The significance of IQ is controversial, but how a person exercises his intelligence is an important guide to what kind of leader he will make. Opponents of Dwight Eisenhower painted him as a popular dunce who spoke in simple and sometimes mangled language, but voters chose him twice over Adlai Stevenson, "the egghead" whose language was sophisticated, intellectual and bookish. The public decided, probably correctly, that he would have been a wishy-washy leader.
John Kerry, like Jimmy Carter, gathers an abundance of detail and weighs facts with great intellectual deliberation, which his advocates say explains his willingness to change his mind. The Bush campaign characterizes Kerry's brooding methodical style as responsible for his flip-flops, split-hairs, straddles, waffles and doublespeak. He's squarely in the tradition of Hamlet, a man who can't make up his mind.

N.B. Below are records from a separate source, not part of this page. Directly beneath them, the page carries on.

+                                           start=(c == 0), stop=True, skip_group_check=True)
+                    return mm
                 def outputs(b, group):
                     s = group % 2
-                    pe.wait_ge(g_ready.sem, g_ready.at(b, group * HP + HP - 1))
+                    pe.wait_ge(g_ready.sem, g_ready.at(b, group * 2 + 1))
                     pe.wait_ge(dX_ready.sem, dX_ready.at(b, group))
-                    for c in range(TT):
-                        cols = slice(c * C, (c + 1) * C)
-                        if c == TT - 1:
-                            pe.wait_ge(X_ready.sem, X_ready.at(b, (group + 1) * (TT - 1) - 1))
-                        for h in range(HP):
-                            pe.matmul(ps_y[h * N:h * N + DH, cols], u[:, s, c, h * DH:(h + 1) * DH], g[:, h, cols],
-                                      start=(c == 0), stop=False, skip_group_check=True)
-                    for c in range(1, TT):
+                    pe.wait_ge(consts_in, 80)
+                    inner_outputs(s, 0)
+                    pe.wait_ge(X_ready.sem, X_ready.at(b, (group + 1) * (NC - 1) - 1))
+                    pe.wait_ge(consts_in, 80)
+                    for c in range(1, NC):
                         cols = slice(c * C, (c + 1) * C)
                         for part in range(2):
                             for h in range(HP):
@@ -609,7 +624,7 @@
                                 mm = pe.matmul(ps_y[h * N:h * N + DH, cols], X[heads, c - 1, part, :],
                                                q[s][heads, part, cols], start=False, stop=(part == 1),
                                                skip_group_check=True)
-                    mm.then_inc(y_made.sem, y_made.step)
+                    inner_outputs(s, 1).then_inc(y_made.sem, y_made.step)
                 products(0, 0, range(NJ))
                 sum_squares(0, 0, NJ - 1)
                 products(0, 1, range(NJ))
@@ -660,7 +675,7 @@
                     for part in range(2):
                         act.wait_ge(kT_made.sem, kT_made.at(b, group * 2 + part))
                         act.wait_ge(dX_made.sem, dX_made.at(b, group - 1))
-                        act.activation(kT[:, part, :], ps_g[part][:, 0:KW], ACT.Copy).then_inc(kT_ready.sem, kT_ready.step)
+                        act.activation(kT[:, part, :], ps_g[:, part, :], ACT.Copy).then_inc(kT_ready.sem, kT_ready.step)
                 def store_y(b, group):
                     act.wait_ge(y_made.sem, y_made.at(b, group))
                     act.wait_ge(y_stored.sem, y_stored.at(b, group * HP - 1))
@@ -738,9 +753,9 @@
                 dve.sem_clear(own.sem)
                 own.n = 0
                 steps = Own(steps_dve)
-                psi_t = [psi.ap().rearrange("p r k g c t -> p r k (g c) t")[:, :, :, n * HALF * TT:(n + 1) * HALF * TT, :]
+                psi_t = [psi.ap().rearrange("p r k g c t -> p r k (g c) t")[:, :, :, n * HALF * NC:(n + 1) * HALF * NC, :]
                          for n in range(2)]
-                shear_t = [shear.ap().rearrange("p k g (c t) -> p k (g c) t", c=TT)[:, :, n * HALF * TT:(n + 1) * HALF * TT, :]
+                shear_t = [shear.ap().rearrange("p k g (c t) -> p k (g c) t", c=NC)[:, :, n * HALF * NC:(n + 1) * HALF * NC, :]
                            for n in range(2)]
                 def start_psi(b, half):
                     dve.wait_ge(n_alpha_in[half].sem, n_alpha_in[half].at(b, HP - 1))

No one wants a hesitant leader who can't stand strong when the going gets tough and it's time for the tough to get going. No matter how many convoluted explanations John Kerry offers to defend why he voted for the war in Iraq and then voted against funding the troops, it sounds more like nonsense than nuance. When he felt the heat from Howard Dean in the primaries, he wilted.
"If you disagree with the senator on most any issue," President Bush famously needled him, "you may just have caught him on the wrong day." Leadership requires consistent direction and clarity of vision.
Democrats gleefully mocked George W. for taking the controls of the plane taking him to the USS Abraham Lincoln, where he declared "mission accomplished" in Iraq. Saddam Hussein had been toppled, but the war was not over. Nevertheless, the troops were cheered by the recognition of the commander in chief when he told them: "In this battle we have fought for the cause of liberty and for the peace of the world."
If John Kerry were president now, Saddam Hussein might still be presiding over his torture chambers and his acres and acres of mass graves; if he could not take the heat from Howard Dean, it's difficult to imagine him standing up to the quitters who want to cut and run from Iraq. The silence in the dovecote in Boston was merely tactical.